The amount your credit score is impacted will vary depending on a few different circumstances including what your original score was, how much debt you discharged and what type of bankruptcy you file, among other factors. Unfortunately, your credit score will go down at least a little.

While it’s true your credit will take a major hit after filing for bankruptcy, this is not permanent damage. Bankruptcy stays on your credit report for a while, usually seven to 10 years. You may experience limited access to a credit card and low credit scores during this time, but this is not permanent.

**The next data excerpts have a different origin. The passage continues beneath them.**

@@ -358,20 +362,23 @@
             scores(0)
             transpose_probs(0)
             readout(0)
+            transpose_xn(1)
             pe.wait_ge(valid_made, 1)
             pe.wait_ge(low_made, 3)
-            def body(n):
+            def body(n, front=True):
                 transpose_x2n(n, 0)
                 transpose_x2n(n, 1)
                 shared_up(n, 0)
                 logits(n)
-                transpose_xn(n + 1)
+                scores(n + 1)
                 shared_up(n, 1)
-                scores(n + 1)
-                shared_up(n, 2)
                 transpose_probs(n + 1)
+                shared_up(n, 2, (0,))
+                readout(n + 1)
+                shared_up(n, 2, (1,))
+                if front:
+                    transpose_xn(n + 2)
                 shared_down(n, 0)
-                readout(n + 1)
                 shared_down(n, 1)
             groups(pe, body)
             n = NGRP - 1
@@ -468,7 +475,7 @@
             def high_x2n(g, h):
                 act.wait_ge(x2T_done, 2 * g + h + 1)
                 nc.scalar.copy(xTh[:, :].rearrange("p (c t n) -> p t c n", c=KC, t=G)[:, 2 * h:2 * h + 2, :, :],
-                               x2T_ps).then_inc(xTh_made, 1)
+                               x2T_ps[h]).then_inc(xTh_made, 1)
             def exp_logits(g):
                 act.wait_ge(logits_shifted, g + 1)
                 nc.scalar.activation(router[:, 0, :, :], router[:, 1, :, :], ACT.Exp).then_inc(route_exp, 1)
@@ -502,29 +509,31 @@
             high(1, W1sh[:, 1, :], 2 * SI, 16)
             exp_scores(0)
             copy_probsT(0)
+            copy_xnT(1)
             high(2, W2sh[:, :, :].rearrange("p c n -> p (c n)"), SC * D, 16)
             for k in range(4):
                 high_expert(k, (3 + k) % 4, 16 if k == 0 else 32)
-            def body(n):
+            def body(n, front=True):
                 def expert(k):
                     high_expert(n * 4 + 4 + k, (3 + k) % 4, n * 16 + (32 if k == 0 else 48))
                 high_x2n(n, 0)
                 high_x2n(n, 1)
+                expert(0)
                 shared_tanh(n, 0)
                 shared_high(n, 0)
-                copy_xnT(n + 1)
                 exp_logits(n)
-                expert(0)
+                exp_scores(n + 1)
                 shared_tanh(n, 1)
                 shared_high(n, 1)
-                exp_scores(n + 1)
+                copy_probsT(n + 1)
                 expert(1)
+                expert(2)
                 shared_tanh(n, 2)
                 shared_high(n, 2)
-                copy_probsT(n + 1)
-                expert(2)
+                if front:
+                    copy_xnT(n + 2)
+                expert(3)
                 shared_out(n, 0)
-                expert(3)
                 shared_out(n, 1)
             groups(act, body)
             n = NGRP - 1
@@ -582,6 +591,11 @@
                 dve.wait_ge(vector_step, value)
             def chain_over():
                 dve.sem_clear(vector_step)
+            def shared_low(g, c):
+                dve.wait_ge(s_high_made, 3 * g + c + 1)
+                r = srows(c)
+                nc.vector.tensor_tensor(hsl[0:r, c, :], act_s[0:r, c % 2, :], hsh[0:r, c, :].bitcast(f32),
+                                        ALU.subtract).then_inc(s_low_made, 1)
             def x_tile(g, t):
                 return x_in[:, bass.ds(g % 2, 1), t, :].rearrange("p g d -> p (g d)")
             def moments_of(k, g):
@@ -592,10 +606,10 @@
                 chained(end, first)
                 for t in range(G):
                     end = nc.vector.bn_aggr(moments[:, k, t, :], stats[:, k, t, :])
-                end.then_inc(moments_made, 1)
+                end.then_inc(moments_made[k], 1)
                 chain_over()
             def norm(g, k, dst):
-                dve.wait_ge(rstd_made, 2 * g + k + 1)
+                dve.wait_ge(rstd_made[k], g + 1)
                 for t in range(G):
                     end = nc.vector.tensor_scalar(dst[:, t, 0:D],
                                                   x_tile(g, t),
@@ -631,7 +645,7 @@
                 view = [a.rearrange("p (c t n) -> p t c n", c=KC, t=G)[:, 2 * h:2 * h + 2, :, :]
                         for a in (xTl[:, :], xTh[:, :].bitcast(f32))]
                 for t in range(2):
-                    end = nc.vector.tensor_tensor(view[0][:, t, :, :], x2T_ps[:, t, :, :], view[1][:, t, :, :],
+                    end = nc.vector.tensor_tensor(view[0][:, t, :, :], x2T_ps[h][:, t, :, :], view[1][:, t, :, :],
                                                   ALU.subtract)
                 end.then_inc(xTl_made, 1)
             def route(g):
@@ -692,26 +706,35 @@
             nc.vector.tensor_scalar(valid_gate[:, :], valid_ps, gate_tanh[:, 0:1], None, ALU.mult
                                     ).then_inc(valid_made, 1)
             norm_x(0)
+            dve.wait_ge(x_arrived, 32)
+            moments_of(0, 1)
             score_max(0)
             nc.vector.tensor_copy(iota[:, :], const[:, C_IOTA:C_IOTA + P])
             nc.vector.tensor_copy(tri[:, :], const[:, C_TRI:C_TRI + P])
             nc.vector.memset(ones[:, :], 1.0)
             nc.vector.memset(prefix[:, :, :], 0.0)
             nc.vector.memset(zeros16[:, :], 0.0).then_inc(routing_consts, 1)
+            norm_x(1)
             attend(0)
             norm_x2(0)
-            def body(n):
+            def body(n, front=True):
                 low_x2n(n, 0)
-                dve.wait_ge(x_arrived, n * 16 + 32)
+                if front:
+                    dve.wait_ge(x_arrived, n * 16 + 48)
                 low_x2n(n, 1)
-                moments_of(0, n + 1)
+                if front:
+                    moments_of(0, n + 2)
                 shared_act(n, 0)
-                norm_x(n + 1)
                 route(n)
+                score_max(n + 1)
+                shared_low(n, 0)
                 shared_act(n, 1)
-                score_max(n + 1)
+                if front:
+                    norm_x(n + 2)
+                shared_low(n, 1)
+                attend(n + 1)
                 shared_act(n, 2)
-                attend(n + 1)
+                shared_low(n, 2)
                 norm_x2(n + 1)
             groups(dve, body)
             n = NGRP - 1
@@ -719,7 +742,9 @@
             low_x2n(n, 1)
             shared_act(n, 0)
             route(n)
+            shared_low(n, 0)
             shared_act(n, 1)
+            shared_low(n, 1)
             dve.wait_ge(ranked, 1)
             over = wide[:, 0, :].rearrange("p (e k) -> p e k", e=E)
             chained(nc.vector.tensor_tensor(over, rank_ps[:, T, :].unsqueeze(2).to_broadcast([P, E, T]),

When Will My Credit Recover?

Fortunately, you can begin to take steps to rebuild your credit right away. In some cases, your score can begin to recover relatively quickly, depending on the actions you take. Paying your bills on time and opening a low-limit secured credit card account are a few ways to begin repairing your credit score. The sooner you get started, the faster you’ll begin to see improvement.

Additionally, the impact of bankruptcy on your credit score will lessen over time.

While bankruptcy may seem daunting, especially with false or misleading information, it can provide significant relief and a fresh financial start for you and your family. Do not be deterred by its effects on your credit score or other common myths about the process.